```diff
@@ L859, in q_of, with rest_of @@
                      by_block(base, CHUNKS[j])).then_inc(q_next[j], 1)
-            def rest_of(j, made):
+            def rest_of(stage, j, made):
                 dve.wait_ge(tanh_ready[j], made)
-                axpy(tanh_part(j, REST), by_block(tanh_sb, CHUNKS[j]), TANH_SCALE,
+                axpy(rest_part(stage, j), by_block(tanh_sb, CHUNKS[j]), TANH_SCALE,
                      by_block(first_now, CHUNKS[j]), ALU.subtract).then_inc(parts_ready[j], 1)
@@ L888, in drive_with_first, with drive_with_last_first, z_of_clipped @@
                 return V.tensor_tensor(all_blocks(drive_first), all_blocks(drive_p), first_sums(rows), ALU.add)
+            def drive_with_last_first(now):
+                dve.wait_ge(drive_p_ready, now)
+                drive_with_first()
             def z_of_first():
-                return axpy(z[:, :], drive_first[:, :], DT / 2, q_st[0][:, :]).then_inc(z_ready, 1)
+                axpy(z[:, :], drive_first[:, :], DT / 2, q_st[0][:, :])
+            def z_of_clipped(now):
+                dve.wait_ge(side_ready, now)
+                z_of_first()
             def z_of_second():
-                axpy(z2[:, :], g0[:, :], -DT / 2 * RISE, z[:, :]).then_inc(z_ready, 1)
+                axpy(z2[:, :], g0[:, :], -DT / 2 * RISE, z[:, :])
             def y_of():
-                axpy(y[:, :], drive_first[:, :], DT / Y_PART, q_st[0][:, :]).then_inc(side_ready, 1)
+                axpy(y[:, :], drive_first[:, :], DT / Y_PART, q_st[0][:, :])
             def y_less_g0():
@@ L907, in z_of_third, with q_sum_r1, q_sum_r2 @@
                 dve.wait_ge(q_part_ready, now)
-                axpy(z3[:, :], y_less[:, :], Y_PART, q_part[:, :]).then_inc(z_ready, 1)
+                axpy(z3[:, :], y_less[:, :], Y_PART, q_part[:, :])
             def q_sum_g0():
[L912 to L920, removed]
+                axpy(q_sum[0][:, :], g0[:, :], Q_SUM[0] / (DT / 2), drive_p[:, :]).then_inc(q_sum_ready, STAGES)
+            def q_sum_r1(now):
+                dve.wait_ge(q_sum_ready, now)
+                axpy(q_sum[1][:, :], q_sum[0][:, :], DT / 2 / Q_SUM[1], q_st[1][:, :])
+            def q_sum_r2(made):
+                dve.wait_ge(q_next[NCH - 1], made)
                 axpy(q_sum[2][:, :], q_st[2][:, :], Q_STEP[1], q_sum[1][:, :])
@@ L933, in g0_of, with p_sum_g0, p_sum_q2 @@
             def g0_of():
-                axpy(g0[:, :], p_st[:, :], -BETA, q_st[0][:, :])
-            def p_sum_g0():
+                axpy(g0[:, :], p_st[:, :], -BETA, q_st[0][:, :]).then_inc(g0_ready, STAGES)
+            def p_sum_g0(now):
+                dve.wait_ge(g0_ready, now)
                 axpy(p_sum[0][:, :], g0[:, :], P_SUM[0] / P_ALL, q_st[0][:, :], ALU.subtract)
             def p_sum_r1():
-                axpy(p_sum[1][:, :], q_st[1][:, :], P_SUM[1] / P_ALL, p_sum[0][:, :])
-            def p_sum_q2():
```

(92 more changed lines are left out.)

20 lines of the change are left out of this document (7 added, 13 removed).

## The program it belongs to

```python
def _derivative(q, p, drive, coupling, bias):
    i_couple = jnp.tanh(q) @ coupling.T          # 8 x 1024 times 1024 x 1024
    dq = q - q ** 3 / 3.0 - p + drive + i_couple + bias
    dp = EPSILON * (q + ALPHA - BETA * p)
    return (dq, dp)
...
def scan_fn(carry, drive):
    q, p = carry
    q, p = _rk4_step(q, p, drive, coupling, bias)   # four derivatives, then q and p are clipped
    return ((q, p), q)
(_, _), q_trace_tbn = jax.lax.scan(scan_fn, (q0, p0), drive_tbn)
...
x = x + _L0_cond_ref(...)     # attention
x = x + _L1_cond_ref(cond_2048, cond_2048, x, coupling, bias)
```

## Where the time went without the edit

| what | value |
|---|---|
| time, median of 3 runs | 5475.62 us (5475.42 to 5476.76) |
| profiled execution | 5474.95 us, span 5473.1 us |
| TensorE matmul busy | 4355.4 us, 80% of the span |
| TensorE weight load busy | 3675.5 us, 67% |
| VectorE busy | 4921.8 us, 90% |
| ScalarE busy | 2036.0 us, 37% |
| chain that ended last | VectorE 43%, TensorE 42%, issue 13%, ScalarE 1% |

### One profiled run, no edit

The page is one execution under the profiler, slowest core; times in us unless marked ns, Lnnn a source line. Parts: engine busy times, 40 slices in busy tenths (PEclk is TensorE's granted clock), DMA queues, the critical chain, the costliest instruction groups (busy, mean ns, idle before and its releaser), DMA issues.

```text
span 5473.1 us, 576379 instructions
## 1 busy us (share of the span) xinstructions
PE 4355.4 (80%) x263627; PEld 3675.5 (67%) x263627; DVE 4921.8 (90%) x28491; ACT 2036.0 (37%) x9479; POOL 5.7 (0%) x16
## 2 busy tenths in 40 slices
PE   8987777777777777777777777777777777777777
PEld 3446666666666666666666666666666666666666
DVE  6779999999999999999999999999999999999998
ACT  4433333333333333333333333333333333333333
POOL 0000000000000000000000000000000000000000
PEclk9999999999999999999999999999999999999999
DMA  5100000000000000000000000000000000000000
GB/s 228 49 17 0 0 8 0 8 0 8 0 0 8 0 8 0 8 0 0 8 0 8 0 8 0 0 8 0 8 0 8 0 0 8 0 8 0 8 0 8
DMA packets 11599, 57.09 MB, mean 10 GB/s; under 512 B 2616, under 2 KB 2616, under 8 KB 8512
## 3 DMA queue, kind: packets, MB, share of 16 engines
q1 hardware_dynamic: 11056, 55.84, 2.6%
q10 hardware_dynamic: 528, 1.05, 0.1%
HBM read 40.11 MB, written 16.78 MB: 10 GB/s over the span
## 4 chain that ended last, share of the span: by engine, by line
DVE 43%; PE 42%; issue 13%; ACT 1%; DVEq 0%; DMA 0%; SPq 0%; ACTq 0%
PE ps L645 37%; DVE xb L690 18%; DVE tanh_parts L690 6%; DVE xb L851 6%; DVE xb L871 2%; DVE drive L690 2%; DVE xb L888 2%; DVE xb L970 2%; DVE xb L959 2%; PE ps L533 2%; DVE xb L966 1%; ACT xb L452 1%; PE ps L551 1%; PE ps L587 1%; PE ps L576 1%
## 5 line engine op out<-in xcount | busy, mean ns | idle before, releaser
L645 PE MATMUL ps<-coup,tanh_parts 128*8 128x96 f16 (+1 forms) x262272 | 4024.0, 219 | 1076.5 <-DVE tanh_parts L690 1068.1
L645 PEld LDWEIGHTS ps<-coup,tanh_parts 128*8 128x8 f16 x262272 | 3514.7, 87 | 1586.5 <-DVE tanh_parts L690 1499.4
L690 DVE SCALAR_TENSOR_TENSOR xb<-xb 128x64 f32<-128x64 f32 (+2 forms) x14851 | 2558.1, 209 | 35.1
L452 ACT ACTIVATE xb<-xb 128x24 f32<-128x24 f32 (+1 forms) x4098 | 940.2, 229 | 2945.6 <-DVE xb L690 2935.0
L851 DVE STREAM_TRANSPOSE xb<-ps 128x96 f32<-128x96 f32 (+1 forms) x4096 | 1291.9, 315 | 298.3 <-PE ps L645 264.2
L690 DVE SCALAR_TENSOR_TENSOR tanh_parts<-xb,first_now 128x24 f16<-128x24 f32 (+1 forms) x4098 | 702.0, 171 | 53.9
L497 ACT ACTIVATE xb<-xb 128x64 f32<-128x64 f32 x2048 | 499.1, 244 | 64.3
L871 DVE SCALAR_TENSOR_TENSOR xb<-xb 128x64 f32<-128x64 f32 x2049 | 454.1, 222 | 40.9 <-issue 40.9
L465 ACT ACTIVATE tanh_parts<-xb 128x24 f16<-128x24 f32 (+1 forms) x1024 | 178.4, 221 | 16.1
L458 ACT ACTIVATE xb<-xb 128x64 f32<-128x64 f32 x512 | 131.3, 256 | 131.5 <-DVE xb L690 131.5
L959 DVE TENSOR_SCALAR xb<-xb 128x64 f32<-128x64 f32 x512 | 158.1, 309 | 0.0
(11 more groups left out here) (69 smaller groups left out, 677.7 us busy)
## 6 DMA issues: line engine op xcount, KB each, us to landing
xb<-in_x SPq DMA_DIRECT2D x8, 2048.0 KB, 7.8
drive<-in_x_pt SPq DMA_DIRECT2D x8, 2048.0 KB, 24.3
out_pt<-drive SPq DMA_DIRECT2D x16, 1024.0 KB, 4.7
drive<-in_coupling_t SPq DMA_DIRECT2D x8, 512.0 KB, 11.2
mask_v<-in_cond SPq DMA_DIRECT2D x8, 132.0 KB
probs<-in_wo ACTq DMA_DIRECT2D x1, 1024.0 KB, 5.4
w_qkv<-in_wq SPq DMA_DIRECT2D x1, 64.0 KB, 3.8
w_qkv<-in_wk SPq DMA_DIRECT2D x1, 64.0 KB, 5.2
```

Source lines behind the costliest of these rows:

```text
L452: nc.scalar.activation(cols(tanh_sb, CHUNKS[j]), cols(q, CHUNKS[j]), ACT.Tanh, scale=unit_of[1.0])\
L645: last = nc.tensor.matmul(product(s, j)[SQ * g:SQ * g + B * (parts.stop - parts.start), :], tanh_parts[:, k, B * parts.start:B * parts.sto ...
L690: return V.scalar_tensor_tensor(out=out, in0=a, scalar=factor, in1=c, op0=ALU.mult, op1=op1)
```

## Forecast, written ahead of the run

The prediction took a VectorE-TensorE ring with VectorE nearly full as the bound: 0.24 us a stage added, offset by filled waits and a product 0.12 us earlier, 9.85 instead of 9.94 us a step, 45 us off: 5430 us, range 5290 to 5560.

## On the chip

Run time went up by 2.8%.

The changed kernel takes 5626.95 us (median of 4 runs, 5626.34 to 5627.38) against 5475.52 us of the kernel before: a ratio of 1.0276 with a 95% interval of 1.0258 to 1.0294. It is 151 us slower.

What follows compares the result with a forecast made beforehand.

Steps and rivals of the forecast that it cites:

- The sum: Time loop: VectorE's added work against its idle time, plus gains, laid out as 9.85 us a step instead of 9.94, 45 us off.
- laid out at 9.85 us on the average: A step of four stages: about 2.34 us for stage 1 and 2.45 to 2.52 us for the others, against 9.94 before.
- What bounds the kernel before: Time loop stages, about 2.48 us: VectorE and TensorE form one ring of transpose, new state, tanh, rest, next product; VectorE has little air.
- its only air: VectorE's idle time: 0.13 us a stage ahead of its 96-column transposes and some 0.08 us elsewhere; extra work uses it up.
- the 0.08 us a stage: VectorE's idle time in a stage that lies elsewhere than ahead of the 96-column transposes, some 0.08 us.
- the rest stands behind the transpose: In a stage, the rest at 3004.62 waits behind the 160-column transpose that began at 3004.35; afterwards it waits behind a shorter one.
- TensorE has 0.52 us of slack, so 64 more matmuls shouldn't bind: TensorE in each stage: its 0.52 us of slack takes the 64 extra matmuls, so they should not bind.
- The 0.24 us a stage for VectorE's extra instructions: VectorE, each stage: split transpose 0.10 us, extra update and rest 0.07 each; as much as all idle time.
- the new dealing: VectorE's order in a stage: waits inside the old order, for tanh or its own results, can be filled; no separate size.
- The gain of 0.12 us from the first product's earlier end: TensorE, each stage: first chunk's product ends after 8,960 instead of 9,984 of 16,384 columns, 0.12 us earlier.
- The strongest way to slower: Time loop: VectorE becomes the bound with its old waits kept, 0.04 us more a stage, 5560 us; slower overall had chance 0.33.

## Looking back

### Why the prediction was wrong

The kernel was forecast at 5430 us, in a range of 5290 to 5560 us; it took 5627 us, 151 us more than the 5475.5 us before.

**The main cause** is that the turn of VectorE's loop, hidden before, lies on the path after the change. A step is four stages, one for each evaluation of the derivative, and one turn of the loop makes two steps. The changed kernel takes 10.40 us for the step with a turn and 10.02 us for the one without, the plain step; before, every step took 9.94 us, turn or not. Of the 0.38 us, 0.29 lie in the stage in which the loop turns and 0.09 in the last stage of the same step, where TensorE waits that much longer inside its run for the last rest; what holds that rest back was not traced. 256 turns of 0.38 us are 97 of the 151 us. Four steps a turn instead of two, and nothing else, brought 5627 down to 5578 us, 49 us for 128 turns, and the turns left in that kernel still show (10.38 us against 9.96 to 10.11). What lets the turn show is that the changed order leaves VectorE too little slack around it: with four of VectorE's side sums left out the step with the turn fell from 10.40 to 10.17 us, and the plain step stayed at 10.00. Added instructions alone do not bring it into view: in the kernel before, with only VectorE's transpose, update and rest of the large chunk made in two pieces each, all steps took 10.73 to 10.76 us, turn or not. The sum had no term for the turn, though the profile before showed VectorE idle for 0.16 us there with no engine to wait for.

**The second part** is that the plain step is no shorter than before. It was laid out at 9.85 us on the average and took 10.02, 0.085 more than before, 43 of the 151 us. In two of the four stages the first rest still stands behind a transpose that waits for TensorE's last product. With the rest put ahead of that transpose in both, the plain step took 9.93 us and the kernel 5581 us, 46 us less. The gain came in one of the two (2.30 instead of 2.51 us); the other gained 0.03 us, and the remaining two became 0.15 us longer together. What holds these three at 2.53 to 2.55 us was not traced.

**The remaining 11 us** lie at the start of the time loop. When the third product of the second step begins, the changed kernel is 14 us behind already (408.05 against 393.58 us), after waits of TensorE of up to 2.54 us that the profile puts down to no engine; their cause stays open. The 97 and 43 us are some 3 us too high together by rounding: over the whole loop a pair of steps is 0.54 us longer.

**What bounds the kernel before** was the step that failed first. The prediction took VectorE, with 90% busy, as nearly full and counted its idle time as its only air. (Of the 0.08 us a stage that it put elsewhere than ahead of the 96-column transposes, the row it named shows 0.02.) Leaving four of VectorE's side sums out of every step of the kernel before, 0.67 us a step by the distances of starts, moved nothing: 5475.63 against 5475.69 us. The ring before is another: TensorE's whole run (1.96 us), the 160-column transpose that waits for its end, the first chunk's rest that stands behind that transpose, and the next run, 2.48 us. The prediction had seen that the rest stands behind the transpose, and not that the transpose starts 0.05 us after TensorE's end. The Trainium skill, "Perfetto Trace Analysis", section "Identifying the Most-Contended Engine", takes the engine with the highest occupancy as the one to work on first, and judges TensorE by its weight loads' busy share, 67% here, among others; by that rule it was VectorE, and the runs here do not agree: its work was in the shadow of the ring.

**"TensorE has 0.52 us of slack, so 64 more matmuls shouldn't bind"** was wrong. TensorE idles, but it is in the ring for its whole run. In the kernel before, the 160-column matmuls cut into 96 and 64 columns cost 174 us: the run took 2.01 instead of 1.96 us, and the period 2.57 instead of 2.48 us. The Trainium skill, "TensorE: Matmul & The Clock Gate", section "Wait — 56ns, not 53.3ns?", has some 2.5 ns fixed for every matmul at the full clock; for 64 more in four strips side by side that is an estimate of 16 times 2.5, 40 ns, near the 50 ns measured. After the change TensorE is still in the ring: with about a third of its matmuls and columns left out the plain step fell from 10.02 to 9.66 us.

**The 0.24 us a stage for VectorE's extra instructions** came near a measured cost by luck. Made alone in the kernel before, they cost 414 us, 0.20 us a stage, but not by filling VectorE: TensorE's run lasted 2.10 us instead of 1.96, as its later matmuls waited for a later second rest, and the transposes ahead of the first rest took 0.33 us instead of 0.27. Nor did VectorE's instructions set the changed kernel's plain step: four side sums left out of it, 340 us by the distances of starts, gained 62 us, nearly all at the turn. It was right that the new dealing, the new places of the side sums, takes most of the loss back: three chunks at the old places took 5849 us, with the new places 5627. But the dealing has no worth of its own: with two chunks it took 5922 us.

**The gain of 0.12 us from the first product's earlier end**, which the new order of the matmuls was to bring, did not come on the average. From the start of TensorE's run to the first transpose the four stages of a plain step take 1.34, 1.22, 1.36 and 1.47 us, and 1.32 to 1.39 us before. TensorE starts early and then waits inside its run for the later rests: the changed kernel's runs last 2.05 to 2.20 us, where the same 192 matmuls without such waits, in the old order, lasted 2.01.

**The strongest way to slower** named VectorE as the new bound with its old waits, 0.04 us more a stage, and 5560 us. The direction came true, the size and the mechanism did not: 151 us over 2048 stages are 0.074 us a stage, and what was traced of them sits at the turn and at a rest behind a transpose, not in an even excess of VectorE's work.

__________

Return exactly the lines above from the line that has "The changed kernel takes 5626.95" through the line that has "- The strongest", inclusive, and nothing else.

WRITTEN RESPONSE:
The changed kernel takes 5626.95 us (median of 4 runs, 5626.34 to 5627.38) against 5475.52 us of the kernel before: a ratio of 1.0276 with a 95% interval of 1.0258 to 1.0294. It is 151 us slower.

What follows compares the result with a forecast made beforehand.

Steps and rivals of the forecast that it cites:

- The sum: Time loop: VectorE's added work against its idle time, plus gains, laid out as 9.85 us a step instead of 9.94, 45 us off.
- laid out at 9.85 us on the average: A step of four stages: about 2.34 us for stage 1 and 2.45 to 2.52 us for the others, against 9.94 before.
- What bounds the kernel before: Time loop stages, about 2.48 us: VectorE and TensorE form one ring of transpose, new state, tanh, rest, next product; VectorE has little air.
- its only air: VectorE's idle time: 0.13 us a stage ahead of its 96-column transposes and some 0.08 us elsewhere; extra work uses it up.
- the 0.08 us a stage: VectorE's idle time in a stage that lies elsewhere than ahead of the 96-column transposes, some 0.08 us.
- the rest stands behind the transpose: In a stage, the rest at 3004.62 waits behind the 160-column transpose that began at 3004.35; afterwards it waits behind a shorter one.
- TensorE has 0.52 us of slack, so 64 more matmuls shouldn't bind: TensorE in each stage: its 0.52 us of slack takes the 64 extra matmuls, so they should not bind.
- The 0.24 us a stage for VectorE's extra instructions: VectorE, each stage: split transpose 0.10 us, extra update and rest 0.07 each; as much as all idle time.
- the new dealing: VectorE's order in a stage: waits inside the old order, for tanh or its own results, can be filled; no separate size.
- The gain of 0.12 us from the first product's earlier end: TensorE, each stage: first chunk's product ends after 8,960 instead of 9,984 of 16,384 columns, 0.12 us earlier.
- The strongest way to slower: Time loop: VectorE becomes the bound with its old waits kept, 0.04 us more a stage, 5560 us; slower overall had chance 0.33.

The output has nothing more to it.